═══ Exercise inputs
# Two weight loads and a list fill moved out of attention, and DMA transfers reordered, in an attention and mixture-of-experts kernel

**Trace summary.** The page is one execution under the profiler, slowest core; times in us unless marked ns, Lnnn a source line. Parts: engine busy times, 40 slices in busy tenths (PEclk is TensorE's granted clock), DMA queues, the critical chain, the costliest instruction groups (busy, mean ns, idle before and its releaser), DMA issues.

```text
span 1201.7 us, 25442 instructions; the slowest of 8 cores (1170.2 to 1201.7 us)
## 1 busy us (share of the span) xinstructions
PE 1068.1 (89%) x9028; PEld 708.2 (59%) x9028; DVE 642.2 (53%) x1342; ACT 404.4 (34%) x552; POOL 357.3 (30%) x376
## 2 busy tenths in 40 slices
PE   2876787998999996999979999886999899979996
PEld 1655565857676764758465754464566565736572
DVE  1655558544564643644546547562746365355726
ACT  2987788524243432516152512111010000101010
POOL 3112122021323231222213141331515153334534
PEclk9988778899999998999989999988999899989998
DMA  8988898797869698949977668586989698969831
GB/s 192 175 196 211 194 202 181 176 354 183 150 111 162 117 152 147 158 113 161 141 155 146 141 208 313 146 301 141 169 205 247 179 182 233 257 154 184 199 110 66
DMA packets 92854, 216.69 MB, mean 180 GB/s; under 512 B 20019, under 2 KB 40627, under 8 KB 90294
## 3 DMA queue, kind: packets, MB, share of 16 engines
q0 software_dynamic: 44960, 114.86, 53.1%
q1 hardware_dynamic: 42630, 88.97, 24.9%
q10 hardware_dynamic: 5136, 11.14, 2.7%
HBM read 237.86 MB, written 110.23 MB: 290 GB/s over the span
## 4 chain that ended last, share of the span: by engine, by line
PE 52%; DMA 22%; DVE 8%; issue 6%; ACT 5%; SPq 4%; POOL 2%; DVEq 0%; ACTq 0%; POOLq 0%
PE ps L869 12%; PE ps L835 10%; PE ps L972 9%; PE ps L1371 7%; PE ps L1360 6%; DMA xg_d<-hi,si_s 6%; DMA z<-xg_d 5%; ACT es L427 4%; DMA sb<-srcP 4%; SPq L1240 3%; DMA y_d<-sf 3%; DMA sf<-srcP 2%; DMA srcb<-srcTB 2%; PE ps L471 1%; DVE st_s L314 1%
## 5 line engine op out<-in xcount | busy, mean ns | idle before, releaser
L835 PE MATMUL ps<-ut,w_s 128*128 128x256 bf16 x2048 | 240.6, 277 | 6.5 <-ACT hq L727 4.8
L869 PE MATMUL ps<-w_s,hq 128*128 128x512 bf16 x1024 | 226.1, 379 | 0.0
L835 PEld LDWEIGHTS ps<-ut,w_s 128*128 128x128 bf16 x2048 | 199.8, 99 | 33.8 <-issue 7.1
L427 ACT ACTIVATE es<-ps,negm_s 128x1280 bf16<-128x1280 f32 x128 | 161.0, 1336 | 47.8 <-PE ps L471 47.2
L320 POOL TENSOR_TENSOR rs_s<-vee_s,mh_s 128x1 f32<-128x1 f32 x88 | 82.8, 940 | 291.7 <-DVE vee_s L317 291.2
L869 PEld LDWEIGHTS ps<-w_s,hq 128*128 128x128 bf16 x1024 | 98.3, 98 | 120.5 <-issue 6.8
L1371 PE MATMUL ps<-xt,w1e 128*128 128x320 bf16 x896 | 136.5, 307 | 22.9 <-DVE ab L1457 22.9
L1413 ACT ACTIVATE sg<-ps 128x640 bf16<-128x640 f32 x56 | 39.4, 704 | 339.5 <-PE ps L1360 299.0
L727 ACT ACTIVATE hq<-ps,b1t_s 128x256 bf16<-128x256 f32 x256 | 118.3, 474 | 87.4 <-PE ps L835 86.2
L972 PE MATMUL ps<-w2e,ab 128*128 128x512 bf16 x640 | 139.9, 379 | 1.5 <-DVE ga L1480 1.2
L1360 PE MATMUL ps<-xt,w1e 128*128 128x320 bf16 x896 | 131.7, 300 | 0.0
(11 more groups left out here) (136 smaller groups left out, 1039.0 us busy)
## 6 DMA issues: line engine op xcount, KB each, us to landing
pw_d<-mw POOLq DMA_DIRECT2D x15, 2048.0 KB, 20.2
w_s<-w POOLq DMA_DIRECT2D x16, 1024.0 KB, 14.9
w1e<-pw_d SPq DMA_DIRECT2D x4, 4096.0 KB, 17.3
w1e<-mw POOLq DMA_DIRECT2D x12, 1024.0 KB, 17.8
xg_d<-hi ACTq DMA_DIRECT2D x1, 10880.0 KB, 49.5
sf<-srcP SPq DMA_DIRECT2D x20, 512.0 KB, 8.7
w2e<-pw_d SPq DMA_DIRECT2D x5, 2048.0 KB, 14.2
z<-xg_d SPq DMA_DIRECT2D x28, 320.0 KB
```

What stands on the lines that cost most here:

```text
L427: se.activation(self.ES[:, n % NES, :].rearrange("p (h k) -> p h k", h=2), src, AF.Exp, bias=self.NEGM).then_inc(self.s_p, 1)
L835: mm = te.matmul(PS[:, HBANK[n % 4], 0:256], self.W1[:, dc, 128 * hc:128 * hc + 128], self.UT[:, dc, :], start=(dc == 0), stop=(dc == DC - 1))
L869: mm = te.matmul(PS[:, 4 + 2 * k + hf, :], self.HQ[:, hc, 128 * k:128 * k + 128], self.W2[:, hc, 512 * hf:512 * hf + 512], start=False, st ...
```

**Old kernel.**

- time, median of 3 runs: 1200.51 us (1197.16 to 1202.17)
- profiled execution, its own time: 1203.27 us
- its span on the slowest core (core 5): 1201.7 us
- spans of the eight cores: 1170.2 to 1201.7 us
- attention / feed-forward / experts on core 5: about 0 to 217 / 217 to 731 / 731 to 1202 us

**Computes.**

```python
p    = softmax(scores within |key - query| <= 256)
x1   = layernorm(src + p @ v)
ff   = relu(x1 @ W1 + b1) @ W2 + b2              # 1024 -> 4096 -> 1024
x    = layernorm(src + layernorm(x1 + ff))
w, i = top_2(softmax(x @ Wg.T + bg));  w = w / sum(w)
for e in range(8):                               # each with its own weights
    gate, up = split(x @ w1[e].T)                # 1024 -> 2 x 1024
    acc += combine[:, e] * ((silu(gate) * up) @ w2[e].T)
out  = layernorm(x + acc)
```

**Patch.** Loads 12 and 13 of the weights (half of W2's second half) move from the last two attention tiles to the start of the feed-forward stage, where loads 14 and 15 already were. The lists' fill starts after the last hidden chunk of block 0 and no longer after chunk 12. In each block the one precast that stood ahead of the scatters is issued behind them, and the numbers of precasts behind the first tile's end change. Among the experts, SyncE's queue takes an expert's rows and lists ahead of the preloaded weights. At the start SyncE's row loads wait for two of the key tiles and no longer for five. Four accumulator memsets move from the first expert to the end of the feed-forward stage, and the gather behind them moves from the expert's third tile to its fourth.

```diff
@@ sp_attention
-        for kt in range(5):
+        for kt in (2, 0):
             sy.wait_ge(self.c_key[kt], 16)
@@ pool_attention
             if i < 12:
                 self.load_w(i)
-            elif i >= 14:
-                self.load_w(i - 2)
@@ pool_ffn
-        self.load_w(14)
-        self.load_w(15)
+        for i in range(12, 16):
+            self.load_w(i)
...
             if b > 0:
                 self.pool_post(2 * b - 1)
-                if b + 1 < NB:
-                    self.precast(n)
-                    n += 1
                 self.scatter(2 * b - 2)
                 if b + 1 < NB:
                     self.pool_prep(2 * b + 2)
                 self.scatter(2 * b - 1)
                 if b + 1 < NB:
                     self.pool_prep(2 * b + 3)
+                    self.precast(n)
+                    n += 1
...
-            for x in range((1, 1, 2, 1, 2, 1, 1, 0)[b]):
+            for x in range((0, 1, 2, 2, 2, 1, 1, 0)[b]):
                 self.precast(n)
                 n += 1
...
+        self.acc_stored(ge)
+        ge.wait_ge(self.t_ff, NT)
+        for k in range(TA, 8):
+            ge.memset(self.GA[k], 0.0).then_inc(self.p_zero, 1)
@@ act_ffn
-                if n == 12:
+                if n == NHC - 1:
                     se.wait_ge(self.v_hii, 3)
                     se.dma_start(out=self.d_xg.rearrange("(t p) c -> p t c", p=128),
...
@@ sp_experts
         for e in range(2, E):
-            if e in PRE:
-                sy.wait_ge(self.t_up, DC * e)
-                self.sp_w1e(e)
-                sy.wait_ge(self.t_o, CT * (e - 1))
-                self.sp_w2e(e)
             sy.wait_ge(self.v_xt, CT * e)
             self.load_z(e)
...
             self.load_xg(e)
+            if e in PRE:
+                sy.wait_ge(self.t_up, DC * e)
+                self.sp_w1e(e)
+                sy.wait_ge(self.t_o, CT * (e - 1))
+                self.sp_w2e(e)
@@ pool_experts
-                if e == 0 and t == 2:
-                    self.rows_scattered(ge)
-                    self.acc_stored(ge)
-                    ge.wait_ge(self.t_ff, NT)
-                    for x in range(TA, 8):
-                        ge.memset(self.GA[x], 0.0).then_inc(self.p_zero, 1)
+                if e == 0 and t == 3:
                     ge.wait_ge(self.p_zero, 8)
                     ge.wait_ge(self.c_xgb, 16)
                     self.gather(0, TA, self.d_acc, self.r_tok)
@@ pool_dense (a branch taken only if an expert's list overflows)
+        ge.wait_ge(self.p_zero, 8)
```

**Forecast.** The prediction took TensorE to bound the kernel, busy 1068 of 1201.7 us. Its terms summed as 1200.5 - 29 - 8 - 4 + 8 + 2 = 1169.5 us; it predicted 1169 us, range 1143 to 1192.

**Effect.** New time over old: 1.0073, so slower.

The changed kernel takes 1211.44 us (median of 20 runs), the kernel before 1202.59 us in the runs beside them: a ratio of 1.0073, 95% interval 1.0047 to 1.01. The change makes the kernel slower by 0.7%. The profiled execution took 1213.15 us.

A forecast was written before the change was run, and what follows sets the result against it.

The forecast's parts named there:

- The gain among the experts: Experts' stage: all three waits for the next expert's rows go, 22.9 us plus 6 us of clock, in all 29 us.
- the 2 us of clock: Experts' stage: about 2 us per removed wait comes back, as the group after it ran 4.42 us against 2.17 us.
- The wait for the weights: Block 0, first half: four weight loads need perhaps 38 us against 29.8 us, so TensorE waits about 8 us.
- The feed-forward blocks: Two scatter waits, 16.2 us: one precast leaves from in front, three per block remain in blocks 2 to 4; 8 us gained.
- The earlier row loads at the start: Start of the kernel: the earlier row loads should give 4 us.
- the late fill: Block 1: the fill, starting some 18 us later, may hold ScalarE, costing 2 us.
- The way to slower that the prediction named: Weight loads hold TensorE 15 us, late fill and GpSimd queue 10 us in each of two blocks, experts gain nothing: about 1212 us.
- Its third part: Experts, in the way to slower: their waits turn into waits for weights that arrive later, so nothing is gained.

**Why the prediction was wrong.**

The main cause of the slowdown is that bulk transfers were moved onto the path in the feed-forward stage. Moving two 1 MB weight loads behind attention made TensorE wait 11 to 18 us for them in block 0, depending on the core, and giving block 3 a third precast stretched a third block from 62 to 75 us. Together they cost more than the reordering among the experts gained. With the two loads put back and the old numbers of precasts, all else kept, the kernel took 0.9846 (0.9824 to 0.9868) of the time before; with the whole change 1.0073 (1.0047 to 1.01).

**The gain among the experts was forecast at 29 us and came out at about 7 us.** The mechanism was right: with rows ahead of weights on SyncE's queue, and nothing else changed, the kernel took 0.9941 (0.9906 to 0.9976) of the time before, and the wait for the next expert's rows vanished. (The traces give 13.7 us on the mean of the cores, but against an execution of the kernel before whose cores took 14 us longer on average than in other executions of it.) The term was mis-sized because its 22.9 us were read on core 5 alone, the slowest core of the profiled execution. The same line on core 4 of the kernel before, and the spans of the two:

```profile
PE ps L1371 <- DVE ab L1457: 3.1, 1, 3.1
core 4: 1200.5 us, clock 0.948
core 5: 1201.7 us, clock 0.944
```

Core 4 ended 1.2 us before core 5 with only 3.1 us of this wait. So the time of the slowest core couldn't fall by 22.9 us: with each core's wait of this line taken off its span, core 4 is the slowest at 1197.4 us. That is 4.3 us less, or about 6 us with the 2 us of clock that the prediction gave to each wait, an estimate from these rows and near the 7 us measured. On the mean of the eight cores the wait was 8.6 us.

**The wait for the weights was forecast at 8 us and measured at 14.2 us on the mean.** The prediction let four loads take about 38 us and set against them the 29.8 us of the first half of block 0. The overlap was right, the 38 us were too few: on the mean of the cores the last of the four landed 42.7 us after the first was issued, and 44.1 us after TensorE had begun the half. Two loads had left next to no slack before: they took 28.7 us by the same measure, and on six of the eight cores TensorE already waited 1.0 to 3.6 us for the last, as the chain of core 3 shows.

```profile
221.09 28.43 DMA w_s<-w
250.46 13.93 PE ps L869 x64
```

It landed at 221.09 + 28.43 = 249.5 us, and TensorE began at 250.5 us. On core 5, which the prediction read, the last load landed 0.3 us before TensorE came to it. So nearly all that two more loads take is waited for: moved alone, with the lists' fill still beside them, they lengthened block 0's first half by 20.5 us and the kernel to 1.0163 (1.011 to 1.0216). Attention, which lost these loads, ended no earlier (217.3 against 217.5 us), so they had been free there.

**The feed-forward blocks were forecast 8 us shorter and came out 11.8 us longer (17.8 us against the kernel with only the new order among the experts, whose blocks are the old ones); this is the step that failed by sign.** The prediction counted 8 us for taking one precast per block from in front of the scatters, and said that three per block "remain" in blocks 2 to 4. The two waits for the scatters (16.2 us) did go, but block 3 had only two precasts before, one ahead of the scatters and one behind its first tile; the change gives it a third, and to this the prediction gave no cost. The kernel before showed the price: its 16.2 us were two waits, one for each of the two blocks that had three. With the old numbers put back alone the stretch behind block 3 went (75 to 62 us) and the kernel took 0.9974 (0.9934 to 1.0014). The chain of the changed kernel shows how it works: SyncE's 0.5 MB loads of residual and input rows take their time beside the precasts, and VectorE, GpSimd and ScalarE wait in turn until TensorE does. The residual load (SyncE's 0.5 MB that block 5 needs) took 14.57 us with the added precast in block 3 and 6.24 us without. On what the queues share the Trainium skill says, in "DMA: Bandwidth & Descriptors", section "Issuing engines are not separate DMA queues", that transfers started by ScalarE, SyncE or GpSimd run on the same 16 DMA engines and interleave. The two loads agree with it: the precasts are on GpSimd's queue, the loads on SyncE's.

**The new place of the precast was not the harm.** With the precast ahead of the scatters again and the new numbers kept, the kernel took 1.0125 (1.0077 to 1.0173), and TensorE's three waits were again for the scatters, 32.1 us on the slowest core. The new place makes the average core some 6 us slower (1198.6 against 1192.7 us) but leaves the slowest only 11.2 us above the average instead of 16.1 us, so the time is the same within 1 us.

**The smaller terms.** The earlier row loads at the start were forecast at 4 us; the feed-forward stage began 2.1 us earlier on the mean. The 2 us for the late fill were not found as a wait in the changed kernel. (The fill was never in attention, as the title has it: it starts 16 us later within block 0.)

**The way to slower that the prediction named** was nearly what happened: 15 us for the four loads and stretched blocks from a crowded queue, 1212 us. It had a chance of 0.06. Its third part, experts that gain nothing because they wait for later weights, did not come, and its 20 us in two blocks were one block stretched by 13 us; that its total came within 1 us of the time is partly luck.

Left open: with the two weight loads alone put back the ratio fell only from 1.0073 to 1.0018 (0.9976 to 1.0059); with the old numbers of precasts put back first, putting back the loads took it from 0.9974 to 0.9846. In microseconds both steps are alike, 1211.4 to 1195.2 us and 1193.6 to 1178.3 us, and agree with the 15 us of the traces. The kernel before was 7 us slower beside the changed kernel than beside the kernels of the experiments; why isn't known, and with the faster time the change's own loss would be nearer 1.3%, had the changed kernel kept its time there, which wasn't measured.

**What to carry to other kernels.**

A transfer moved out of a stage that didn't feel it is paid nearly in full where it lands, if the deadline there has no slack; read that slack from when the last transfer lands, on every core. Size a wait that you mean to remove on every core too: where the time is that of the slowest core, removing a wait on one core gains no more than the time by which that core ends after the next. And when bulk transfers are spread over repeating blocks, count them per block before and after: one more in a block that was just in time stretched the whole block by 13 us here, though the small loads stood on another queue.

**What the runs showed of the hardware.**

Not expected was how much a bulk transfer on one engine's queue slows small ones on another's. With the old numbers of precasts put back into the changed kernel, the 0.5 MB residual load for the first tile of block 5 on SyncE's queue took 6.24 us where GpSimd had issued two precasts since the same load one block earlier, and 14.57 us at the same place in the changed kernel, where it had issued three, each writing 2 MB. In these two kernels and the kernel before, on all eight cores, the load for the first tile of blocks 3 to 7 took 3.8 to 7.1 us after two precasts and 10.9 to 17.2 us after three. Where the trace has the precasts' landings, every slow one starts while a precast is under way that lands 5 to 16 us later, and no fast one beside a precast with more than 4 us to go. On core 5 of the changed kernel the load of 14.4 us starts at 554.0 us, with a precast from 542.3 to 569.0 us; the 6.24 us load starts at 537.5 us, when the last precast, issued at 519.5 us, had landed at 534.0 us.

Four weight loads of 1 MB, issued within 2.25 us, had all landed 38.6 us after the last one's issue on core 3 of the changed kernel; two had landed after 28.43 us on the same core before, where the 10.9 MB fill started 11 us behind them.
══════
═══ Exercise inputs
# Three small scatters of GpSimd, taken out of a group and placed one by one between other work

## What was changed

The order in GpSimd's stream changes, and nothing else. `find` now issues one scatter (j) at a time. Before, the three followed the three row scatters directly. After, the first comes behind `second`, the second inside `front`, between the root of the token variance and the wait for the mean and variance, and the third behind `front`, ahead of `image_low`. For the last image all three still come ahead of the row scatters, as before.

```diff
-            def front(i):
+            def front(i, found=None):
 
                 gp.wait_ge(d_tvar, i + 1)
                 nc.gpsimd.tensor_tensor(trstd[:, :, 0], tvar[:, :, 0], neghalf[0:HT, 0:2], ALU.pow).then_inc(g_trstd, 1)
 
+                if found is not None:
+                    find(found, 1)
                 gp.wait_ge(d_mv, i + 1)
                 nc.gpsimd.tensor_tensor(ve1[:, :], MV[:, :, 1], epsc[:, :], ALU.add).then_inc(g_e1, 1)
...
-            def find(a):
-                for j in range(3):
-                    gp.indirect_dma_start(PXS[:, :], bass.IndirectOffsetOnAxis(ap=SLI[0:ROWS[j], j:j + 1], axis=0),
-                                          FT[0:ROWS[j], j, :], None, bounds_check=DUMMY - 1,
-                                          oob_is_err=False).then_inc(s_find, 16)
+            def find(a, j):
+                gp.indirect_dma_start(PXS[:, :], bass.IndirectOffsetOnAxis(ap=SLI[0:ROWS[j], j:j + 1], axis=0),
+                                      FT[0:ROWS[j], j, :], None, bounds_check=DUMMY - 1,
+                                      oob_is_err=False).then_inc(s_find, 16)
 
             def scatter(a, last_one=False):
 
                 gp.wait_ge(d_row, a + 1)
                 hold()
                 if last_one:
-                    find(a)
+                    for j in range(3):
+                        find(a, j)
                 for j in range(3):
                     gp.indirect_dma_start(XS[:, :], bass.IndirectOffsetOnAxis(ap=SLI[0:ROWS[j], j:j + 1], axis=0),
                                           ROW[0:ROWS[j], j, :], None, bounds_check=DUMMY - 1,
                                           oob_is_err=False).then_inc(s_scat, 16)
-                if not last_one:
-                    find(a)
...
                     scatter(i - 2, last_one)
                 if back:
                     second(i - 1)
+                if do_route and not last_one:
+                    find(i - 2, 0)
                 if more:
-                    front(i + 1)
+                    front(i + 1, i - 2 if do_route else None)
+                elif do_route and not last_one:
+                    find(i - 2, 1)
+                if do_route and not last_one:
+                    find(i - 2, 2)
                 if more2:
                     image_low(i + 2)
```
══════
■ Task directions
Looking at the records above, work out how many lines hold "softmax" and write only that number.

■ Answer for the task
2